Takeda Pharmaceutical Co. was accused by a lawyer for a woman who blames Actos for her cancer of sacrificing safety for profit by failing to warn patients and doctors about the diabetes medicine’s risks.
Executives at Osaka, Japan-based Takeda knew by 2004 that studies found links between Actos and cancer, and didn’t issue a warning until seven years later to protect billions of dollars in sales of the drug, Michael Miller told a state-court jury in Philadelphia on Thursday.
Indianapolis-based Eli Lilly and Co. served as Takeda’s U.S. partner in selling and marketing the drug over seven years starting in 1999. While that partnership ended in 2006, Lilly retained rights to sell Actos in parts of Asia and Europe, as well as in Canada and Mexico.

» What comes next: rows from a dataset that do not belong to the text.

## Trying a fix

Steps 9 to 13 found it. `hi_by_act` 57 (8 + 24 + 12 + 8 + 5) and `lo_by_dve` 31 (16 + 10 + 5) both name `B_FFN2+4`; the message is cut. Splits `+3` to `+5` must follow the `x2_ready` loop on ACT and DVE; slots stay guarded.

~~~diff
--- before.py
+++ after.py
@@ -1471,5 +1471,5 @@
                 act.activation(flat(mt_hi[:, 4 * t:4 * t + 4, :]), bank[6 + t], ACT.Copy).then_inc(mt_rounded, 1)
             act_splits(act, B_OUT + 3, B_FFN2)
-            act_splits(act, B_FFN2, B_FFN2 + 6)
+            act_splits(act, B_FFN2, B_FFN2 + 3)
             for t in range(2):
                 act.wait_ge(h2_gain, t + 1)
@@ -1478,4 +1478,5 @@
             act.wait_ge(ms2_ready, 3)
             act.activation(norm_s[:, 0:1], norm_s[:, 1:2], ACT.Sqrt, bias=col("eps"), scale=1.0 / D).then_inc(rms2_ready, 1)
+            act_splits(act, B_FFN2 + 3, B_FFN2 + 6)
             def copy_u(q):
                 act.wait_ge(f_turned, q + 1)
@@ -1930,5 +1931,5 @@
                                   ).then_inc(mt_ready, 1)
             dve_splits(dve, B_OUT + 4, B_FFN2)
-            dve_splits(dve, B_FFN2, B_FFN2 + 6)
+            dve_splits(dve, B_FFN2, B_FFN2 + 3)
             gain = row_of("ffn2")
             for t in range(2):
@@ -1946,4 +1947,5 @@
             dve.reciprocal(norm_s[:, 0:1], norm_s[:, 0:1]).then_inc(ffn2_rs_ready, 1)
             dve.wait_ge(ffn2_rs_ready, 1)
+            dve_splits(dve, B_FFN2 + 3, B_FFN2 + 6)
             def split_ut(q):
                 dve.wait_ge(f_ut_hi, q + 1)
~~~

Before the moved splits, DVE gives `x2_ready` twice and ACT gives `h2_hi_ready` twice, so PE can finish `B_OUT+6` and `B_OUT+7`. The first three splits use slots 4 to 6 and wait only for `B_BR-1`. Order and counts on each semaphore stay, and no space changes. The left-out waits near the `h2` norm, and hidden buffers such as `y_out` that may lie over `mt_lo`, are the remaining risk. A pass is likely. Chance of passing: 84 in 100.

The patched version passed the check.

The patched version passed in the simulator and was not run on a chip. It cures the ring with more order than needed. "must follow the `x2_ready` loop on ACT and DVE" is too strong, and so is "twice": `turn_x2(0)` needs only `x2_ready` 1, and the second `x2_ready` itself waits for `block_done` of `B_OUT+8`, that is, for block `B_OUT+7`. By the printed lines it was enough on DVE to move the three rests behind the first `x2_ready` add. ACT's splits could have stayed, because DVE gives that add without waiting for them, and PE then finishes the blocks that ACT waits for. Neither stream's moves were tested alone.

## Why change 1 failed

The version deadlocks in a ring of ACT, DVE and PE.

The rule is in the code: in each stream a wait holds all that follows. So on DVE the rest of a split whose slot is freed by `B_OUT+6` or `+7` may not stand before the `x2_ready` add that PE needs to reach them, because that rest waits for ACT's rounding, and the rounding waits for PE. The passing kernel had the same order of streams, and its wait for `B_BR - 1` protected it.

“Takeda chose to protect profits rather than patients,” Miller said in closing arguments in the trial of Frances Wisniewski’s lawsuit against Takeda. The company’s main goal was “to protect the product,” Miller added.
Wisniewski, a retired accountant who has bladder cancer, is the seventh Actos patient to take her suit to trial. Her case follows a $9 billion verdict this year in Louisiana against Takeda and Lilly for hiding the diabetes medicine’s cancer risks. The companies have asked a judge to grant them a new trial in that case.
In that case, Lilly was ordered to pay $3 billion of the $9 billion award. The company said it "will be indemnified by Takeda for its losses and expenses with respect to the U.S. litigation and other related expenses in accordance with the terms of its indemnification agreement."
Takeda, Asia’s largest drugmaker, scrapped development of another diabetes drug this year when research linked it to liver damage. More than 3,500 Actos suits have been consolidated before U.S. District Judge Rebecca Doherty in Lafayette, Louisiana, for pretrial information exchanges, according to court dockets. The company faces another 4,500 cases in state courts in Illinois, West Virginia, California and Pennsylvania, according to court records.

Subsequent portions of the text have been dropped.